Under the Reader’s Radar – celebrating the quiet novel

There are thousands upon thousands of books published each year. Only a small percentage of those make it to the best-seller list. That doesn’t mean that the rest aren’t worthy of reading. It may be that they are written by self-published authors who don’t have the marketing knowledge or a small independent publisher who doesn’t have the marketing budget to spread the word. Even the larger publishing houses have a limited marketing and publicity budget so can’t promote all the novels they publish to an equal degree.

I’m part of a wonderful online community called Book Connectors where bloggers, reviewers and authors can discuss all things book related.

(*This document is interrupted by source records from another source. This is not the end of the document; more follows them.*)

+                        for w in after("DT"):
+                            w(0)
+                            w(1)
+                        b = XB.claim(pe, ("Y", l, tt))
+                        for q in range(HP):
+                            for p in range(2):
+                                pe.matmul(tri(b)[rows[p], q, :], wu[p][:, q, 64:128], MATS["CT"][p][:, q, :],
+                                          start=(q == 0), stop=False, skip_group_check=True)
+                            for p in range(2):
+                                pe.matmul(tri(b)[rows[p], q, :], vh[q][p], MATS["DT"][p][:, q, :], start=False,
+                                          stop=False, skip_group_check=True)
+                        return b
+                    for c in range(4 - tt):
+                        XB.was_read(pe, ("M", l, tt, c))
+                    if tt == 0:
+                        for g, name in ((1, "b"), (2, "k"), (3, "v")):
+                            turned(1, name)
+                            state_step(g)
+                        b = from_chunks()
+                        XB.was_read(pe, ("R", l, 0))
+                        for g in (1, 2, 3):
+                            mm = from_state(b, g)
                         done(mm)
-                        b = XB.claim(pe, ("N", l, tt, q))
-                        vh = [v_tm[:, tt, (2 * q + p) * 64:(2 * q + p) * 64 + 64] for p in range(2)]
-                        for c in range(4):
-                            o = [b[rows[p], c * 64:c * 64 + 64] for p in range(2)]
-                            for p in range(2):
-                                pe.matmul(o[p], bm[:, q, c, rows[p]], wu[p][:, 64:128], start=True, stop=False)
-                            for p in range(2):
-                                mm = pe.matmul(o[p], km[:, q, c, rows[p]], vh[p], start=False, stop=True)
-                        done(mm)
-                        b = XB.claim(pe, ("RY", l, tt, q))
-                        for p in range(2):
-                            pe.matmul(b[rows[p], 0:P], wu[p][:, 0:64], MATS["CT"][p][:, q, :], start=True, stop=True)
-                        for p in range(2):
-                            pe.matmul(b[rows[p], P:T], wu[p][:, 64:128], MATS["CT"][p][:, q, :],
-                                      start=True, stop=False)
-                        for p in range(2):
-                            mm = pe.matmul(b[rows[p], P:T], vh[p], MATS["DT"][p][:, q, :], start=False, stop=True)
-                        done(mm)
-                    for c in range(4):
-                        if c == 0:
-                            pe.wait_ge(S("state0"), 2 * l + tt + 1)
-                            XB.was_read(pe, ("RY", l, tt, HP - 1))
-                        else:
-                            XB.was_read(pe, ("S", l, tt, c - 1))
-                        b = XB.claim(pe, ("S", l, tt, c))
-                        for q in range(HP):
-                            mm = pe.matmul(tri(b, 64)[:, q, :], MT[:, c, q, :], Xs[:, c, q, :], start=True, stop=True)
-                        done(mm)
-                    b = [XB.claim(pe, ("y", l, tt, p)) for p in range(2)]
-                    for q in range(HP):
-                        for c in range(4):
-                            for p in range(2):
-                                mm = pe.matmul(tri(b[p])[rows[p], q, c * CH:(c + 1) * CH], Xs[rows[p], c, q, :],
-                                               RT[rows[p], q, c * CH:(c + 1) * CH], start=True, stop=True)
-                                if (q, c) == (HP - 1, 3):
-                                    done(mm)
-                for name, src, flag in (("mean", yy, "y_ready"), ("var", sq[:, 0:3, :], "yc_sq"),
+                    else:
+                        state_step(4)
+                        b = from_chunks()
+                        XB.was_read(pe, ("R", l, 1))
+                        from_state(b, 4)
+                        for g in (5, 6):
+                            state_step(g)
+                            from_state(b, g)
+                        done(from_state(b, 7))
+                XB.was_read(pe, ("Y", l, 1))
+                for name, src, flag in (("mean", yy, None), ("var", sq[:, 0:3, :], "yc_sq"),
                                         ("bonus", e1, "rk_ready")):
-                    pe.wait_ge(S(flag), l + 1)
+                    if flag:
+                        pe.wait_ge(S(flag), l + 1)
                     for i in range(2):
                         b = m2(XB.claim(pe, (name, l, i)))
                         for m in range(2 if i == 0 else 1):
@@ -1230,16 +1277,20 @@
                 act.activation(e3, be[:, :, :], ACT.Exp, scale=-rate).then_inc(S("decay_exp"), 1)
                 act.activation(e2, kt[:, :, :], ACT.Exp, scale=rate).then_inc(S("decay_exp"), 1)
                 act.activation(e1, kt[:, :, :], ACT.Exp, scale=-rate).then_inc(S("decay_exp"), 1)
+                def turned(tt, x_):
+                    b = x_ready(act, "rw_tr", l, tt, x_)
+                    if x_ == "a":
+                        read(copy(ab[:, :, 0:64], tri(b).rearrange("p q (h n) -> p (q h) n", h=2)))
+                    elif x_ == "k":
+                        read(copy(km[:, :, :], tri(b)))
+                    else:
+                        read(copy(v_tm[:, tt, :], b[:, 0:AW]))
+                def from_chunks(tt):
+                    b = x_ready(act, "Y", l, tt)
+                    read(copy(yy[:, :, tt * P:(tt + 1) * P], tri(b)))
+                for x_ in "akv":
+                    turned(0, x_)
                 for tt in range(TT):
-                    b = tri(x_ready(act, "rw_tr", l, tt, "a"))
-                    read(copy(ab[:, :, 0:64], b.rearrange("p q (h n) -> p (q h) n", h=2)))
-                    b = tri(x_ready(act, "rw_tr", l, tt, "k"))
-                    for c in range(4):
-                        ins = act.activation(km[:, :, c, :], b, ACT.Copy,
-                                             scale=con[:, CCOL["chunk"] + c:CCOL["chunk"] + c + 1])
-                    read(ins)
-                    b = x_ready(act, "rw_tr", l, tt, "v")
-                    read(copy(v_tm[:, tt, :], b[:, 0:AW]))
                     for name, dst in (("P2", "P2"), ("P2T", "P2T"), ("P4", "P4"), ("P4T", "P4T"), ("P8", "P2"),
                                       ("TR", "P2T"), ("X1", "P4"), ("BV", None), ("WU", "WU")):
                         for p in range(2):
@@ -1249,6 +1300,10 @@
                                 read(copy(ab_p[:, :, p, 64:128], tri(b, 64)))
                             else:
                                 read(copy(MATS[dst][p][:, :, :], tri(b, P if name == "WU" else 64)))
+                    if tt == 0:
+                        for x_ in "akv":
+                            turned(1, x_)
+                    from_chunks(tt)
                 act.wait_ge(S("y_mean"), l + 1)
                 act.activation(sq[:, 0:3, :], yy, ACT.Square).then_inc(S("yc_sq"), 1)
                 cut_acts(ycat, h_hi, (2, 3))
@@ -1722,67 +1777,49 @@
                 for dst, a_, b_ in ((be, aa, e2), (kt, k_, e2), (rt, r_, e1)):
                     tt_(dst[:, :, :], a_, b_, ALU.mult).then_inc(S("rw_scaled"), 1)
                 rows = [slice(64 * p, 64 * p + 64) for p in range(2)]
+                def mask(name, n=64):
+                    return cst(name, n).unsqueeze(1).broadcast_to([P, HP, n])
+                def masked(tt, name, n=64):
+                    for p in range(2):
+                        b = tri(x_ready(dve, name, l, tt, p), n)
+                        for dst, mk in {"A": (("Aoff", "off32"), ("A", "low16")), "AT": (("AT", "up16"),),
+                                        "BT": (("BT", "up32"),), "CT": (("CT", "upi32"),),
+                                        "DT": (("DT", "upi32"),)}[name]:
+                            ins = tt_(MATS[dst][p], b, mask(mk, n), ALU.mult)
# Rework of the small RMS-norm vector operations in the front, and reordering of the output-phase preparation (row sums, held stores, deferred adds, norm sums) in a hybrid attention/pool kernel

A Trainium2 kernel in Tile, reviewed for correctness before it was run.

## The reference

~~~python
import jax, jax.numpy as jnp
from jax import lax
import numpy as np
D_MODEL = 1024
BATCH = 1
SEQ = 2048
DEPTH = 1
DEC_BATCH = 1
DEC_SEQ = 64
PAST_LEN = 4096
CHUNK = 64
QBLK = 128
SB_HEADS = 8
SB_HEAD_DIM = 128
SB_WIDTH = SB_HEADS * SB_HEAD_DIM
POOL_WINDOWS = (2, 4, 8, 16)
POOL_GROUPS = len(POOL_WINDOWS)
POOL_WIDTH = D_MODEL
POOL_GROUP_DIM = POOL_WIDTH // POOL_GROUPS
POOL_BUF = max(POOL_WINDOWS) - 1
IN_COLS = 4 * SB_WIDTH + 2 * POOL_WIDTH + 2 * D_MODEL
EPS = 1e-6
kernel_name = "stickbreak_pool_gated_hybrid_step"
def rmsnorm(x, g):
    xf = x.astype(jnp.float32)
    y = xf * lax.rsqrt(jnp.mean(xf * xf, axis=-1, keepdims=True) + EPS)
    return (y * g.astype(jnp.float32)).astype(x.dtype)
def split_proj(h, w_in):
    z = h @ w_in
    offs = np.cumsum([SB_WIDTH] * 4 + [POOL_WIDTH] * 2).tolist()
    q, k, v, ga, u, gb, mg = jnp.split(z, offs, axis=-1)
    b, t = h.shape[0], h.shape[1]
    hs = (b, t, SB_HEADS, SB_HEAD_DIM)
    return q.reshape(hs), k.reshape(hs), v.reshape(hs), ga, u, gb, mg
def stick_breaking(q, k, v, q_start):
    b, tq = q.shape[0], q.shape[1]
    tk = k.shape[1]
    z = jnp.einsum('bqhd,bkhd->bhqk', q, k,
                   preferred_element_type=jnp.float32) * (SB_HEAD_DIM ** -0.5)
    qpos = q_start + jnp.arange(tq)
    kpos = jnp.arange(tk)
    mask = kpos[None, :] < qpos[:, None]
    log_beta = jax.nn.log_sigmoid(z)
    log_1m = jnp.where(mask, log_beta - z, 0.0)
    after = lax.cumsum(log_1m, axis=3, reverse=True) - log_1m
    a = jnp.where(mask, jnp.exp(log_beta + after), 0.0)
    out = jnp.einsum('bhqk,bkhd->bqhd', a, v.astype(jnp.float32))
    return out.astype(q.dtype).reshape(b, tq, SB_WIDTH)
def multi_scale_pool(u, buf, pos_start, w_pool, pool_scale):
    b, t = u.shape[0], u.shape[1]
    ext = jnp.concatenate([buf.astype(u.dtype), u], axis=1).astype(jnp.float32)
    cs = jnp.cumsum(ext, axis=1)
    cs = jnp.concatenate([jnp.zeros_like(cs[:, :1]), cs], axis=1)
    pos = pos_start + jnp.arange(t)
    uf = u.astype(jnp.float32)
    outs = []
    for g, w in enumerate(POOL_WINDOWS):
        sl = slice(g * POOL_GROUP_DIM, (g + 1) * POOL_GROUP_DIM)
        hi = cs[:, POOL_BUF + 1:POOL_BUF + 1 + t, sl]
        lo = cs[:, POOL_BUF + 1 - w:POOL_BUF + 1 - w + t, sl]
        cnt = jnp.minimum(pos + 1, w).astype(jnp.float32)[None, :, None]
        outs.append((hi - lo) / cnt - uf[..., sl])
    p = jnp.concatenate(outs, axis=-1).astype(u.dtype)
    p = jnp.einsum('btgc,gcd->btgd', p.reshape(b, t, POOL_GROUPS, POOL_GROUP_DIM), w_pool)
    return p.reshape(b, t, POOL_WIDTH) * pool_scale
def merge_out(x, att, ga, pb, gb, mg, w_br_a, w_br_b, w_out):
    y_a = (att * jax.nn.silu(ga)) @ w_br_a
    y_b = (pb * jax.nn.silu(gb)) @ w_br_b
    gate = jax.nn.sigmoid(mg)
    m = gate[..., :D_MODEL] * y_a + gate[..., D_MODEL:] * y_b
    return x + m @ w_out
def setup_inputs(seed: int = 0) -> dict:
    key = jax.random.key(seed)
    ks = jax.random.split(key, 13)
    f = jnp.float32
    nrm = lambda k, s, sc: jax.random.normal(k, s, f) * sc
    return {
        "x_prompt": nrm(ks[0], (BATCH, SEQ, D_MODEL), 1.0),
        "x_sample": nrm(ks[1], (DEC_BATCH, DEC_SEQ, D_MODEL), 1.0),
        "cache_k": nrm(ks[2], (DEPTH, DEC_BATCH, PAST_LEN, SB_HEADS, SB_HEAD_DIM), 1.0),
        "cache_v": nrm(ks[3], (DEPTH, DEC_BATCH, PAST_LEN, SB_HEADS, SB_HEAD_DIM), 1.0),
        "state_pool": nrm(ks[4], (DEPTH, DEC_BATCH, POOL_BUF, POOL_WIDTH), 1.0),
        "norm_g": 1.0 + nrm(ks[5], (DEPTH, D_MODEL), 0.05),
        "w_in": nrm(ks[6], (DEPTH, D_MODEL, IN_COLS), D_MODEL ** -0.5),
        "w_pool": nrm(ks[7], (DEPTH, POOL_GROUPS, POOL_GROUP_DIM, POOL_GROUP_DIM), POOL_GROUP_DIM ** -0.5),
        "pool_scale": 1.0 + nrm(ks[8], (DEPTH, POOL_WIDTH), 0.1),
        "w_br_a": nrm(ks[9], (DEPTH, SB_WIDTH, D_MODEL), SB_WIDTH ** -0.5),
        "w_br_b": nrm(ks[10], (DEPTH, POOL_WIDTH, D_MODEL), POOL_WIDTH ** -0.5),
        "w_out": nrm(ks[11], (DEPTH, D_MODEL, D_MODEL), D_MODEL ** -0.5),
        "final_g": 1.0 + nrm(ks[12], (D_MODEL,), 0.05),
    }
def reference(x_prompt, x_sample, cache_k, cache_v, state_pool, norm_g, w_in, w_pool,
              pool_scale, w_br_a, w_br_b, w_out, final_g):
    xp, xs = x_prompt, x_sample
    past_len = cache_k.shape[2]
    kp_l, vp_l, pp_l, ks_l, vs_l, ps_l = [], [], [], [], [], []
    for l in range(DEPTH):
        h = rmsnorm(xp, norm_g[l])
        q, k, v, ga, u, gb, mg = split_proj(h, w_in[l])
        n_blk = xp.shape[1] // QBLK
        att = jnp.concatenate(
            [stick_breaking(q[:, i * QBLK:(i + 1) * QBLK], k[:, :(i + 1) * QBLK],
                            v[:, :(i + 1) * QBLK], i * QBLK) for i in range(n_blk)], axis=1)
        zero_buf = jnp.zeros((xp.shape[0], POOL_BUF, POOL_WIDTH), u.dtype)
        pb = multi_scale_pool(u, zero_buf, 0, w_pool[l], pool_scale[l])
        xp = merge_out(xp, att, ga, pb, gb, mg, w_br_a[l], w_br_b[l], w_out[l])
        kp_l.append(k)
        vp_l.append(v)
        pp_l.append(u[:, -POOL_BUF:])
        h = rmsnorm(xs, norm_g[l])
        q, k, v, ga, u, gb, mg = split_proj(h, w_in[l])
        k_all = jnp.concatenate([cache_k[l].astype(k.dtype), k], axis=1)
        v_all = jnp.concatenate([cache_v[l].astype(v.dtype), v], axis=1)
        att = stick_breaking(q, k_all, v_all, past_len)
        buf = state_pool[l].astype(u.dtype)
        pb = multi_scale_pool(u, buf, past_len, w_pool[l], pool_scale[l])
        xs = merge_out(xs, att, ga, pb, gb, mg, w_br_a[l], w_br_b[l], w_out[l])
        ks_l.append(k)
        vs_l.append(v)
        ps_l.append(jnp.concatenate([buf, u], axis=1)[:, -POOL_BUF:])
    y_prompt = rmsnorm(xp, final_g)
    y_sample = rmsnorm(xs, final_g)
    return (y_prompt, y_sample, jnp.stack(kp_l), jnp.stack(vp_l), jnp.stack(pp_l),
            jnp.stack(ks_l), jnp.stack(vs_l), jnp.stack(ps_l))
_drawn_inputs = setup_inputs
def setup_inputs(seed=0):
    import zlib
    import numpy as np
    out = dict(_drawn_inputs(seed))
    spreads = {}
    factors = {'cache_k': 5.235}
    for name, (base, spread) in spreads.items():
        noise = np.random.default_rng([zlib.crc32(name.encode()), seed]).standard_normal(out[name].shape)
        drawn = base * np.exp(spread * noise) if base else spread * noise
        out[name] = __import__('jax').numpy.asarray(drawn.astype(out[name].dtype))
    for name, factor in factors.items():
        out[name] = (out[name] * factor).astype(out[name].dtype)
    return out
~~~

During one of the threads there was mention of ‘quiet’ books, the ones that miss out on the big publicity push. It was agreed that it was such a shame that certain books weren’t as widely read, as the reading public were missing out on hidden gems. So that sparked a germ of an idea and I decided to do a series of posts highlight titles that myself and other bloggers and authors feel may have gone under the reader’s radar. (That was the working title for this series of posts and as inspiration hasn’t struck me with anything better, its the one I’m going with for now).

So in each post I’ll aim to highlight a couple of titles that may have been missed from your reading awareness. Hopefully you’ll discover a treat or two. And please do let me know if you have any books you’d like to suggest.

The first suggestion comes from Rosy Thornton. Rosy is the author of The Tapestry of Love, More Than Love Letters, Ninepins and Hearts and Minds and her latest book, a collection of short stories entitled Sandlands, was published by Sandstone Press on 21 July 2016.

Rosy’s choice is Hot Kitchen Snow by Susan Rickards, published by Salt Publishing.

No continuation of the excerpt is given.